Latest update January 20th, 2025 4:00 AM
May 10, 2011 Features / Columnists, Freddie Kissoon
My first class as a university freshman was with Roman Catholic nun, Professor Mary Noel Menezes. This was a time when UG was a university in every sense of the word. The course was named “The Philosophy of History.” It remains the most interesting course I ever undertook at UG.
I had loved reading philosophy before I ever dreamt of entering a university door and then to have your first class at university be in the area of philosophy was extremely euphoric.
My first assignment for professor Menezes was on Nazi Germany. From that research, I became preoccupied with the thought of how an entire nation could have allowed its government to kill so many millions of citizens. The conclusion I drew from that essay was to live with me since then. It will live with me until I die.
Long before Nazi Germany overran Europe there was and long after the demise of German fascism, there will be the error that nations will tragically make – they will not learn from past mistakes.
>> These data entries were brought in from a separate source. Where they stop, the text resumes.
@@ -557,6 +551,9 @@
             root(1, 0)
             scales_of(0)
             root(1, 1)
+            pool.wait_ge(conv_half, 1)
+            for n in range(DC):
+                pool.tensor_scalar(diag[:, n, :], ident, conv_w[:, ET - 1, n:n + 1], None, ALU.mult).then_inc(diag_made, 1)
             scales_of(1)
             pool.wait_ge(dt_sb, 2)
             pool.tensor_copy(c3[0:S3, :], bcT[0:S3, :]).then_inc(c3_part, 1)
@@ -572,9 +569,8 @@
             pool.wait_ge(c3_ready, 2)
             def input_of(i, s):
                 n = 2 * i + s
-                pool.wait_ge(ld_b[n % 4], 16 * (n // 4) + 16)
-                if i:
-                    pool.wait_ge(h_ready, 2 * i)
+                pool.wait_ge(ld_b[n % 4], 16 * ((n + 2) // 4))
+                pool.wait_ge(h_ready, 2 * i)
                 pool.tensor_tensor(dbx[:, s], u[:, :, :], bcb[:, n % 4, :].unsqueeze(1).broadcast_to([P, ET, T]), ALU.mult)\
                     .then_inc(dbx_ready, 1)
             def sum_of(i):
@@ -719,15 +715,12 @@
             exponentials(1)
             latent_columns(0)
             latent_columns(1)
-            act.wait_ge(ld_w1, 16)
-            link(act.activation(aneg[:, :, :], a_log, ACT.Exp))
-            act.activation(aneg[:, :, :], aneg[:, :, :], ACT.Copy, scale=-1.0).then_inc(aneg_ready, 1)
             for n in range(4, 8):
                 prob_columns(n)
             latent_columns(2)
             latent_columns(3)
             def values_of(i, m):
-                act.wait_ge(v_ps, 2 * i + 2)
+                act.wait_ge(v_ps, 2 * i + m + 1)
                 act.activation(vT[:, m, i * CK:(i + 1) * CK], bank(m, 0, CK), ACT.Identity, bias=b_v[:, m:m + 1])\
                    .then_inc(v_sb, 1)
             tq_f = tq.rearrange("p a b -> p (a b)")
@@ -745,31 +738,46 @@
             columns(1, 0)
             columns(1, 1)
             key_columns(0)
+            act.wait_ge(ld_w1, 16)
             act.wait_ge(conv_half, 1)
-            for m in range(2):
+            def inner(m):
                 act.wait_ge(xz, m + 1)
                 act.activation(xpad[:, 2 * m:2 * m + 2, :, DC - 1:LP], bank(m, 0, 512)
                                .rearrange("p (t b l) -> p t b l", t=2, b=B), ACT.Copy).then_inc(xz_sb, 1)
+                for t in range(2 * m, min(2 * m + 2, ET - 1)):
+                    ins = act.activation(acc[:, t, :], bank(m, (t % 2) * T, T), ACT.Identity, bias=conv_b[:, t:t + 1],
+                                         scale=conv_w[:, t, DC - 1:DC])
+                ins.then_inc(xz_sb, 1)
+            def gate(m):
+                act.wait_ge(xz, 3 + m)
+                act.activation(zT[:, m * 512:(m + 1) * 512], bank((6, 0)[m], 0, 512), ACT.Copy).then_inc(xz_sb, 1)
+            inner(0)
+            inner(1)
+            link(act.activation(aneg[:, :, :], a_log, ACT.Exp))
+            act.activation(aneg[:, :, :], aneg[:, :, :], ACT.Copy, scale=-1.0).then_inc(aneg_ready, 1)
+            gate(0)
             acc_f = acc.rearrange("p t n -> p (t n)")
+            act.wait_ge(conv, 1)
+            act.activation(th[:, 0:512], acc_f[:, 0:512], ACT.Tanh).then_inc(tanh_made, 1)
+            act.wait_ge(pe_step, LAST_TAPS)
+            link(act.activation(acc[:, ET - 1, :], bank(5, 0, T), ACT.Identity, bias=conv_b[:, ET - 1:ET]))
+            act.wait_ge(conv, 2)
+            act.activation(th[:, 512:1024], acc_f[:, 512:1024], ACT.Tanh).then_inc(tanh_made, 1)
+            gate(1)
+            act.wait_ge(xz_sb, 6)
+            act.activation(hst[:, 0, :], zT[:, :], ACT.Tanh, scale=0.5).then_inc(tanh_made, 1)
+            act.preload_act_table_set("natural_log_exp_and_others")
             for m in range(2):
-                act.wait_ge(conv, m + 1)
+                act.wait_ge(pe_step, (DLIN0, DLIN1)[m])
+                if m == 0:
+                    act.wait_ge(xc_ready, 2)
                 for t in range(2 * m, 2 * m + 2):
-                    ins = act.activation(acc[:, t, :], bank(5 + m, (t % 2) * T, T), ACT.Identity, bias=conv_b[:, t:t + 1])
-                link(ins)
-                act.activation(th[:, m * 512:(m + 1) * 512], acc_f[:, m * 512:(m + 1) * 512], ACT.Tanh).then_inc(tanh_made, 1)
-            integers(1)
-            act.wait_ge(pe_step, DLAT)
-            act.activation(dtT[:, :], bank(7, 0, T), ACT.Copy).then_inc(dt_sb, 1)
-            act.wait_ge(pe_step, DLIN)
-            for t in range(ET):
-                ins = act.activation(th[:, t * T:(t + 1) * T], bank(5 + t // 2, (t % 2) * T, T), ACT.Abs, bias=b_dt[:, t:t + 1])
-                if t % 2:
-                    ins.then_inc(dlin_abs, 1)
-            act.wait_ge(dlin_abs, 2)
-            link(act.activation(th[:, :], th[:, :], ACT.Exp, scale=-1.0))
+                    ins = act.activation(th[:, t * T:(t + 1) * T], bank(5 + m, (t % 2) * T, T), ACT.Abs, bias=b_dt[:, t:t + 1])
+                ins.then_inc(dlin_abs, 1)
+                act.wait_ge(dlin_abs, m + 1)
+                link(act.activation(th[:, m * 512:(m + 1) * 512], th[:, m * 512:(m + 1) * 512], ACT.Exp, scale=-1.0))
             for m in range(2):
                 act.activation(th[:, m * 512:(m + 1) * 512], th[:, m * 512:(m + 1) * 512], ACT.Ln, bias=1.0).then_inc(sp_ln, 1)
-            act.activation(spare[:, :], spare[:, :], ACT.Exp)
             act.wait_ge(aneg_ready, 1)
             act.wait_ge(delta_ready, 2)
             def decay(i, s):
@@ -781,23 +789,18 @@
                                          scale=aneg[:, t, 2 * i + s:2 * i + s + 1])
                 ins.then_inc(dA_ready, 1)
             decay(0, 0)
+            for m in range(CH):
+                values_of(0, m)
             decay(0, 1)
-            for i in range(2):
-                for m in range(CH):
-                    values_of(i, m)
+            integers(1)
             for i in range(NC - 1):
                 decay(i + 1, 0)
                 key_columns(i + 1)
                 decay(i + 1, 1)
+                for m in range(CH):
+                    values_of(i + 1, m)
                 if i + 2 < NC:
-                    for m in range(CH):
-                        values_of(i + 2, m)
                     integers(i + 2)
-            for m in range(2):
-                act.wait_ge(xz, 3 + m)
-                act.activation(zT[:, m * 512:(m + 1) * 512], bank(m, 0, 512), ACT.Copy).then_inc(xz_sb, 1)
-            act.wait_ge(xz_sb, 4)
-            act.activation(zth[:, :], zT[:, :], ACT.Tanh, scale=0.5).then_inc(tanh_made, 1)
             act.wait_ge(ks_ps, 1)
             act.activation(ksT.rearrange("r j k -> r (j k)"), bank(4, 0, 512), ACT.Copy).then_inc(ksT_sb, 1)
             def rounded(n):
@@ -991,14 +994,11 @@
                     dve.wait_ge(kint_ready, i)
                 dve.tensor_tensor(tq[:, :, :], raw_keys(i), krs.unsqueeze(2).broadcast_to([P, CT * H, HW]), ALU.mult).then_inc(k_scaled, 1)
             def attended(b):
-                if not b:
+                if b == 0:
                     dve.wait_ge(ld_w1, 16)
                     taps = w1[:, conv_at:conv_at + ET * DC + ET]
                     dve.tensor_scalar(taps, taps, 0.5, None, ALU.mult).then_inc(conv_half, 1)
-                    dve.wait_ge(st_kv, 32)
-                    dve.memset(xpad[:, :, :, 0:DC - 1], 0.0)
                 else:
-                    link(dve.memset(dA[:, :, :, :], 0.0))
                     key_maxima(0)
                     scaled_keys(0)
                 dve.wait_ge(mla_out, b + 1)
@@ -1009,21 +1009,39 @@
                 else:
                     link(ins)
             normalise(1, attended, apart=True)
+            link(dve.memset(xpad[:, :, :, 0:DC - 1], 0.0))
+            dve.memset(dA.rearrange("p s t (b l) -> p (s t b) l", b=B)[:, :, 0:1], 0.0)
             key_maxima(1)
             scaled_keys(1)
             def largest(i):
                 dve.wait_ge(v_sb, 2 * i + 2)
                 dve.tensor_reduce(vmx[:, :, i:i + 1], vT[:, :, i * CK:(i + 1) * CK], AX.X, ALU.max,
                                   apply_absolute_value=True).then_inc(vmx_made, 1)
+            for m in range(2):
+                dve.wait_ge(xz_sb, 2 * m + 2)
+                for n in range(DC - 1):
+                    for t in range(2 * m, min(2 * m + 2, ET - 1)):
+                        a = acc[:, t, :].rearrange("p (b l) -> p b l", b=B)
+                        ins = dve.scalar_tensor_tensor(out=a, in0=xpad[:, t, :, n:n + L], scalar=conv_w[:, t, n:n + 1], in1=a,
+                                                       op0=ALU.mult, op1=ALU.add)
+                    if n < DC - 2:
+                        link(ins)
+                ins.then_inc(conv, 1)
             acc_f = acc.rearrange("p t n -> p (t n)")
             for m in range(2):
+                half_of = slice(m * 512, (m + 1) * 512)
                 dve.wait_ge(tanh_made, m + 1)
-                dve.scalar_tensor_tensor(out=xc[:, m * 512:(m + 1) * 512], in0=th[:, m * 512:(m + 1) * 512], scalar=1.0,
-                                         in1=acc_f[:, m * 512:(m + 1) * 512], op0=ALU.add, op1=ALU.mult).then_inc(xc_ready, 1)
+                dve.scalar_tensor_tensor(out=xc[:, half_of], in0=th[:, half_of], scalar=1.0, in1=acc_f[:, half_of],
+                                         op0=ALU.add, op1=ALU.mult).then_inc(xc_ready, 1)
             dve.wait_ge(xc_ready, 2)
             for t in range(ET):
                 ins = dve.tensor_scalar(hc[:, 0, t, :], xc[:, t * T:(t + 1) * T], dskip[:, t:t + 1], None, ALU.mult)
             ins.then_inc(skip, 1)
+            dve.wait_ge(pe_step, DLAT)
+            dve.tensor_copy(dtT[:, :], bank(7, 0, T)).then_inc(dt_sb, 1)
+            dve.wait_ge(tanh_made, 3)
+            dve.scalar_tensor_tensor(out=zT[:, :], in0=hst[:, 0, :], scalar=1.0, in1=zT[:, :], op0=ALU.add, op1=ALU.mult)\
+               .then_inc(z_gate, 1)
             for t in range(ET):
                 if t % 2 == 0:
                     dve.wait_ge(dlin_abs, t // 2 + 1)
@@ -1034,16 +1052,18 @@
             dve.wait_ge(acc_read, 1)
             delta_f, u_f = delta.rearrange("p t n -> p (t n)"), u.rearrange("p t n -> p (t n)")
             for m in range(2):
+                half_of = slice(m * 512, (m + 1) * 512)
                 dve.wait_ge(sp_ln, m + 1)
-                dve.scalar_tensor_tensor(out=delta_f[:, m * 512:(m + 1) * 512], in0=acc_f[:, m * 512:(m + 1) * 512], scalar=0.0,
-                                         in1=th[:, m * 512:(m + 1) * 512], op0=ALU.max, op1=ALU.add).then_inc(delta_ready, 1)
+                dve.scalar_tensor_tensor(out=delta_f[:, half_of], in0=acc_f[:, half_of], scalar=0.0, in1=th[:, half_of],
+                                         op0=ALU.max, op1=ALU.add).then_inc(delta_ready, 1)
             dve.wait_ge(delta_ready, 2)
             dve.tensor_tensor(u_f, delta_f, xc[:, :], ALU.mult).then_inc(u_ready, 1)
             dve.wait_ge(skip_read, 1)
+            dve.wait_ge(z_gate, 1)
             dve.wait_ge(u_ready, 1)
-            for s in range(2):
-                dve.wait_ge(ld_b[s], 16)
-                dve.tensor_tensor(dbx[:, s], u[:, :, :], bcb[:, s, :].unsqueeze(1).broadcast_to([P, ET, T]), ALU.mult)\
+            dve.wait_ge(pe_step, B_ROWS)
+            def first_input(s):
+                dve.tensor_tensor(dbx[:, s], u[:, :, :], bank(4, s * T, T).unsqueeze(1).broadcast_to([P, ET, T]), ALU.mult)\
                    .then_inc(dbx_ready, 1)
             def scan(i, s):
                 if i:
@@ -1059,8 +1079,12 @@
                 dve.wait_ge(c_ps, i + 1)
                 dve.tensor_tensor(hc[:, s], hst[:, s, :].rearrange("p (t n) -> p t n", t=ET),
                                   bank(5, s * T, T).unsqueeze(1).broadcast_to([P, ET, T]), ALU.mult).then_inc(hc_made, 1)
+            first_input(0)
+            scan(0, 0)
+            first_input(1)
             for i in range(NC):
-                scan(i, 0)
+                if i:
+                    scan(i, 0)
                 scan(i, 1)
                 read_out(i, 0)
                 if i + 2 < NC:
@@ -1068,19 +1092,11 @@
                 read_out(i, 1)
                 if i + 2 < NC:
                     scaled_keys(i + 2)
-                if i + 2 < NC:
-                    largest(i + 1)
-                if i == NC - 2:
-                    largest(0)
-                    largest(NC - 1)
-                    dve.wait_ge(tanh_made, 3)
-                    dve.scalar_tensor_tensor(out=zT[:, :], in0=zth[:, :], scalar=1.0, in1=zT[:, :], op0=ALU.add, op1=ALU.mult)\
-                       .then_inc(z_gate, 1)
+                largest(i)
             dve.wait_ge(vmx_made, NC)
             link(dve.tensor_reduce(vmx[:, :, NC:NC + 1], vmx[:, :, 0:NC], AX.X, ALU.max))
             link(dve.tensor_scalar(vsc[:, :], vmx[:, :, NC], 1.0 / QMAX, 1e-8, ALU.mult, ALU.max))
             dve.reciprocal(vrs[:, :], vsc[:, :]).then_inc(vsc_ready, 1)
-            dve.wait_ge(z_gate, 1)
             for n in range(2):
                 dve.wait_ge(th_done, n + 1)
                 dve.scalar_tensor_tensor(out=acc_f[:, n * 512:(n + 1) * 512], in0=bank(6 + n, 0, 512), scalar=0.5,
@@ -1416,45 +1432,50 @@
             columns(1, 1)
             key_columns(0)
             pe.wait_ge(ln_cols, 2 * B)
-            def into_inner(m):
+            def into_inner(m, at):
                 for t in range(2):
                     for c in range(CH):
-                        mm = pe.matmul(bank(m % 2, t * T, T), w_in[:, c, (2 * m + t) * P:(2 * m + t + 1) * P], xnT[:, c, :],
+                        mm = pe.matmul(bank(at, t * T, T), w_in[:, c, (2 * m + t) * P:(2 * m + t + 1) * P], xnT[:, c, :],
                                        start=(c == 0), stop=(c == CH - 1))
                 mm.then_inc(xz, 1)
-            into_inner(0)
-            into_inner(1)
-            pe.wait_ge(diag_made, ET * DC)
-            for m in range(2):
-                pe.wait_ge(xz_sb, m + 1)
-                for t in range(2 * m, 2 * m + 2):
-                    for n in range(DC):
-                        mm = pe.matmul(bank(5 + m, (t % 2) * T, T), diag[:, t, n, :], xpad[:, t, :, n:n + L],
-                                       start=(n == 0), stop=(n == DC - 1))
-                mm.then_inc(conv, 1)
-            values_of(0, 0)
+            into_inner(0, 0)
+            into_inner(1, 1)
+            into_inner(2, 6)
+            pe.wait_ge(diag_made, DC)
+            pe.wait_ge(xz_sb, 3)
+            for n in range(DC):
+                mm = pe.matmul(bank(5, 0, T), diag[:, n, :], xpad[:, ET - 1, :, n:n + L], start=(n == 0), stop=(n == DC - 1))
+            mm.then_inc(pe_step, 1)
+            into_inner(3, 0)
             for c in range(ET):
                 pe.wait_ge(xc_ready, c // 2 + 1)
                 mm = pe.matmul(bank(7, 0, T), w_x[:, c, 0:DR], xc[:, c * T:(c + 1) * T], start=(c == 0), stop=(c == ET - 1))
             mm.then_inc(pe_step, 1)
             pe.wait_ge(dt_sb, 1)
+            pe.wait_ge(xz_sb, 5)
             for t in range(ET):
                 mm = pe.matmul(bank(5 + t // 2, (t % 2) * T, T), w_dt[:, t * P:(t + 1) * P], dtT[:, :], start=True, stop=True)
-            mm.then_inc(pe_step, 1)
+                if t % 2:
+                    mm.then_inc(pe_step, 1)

Last week, I watched a television interview with Vincent Alexander and Dr. Grantley Walrond on Channel Nine and I listened on benschopradio.com to an interview Christopher Ram had with Tacuma Ogunseye. Both Alexander and Ogunseye said something that took me back to my first essay for Professor Menezes – if we Guyanese cannot learn from the mistakes we made as a nation, we will be in trouble again.
When we were in the throes of post-election violence after the 2001 elections, I met the wife of one of Guyana’s most eminent and respected entrepreneurs at Nigel’s Supermarket. At that time, “mo fyaah/slo fyaah” was raging and all Guyanese had no idea about the future of this land.
She told me tha her husband contacted Mr. Hoyte to urge reconsideration of his strategy because business was hurting badly. I will never forget what she said to me. She told me that for all the years her husband knew Hoyte closely, the former President was unmoved and implied that business people have to consider all Guyana and not just their concerns.
Mr. Hoyte is long gone; “mo fyaah, slo fyaah” has been extinguished but how much have we, particularly the business people, learnt from that lesson? The answer is nothing. We had Nazi Germany and there is no guarantee that we won’t have it again, maybe in another European country.
In France, there is a brand new Cabinet jurisdiction – the Ministry of National Identity and Immigration. Sounds much like fascism in Germany. President Sarkozy’s wife, a person you least expect to endorse this move, was over-zealous of its creation. Do people ever learn from history’s tragedies?
Norway, prior to President Jagdeo’s discovery of LCDS, did not have in the thinnest of ways, an ongoing relationship with Guyana. Now officials of that country have to tell us what we Guyanese should be telling the world – try to use a framework of inclusiveness because that is what safeguards the future of a nation.
Let us quote what the Norwegians said about the exclusion of the opposition from the committee that manages LCDS. All Guyanese, particularly main stakeholders in this sad territory, ought to give extensive consideration to what the Norwegians observed.
I ask the business community to read carefully.
“Given the unfortunate political history of Guyana through which the two main political parties are strongly polarized along ethnic lines and the fact that many of the rural and urban poor are African-Guyanese , the exclusion of the PNC seems invidious and has potential for creating future problems.”
Isn’t it pathetic that the Norwegians should lecture Guyanese on the dangers of excluding organizations from national policy-making processes because it could be harmful to the stability of this country?
Do leaders in civil society, the churches and the business world need to hear those prophetic words from a group of people who hardly know us in this part of the world? How fractured and fragile has been Norwegian society? Not at all.
Therefore, we should be the people to talk about the dangers of societal exclusions and social denials not the Norwegians. But look at the word they used, “invidious.” What is Mr. Jagdeo and all those who love him and the PPP have to say about the choice of words to describe the exclusion of the opposition?
For those who do not know its meaning, go look it up. I know one person must be interested in what the Norwegians concluded – Tacuma Ogunseye.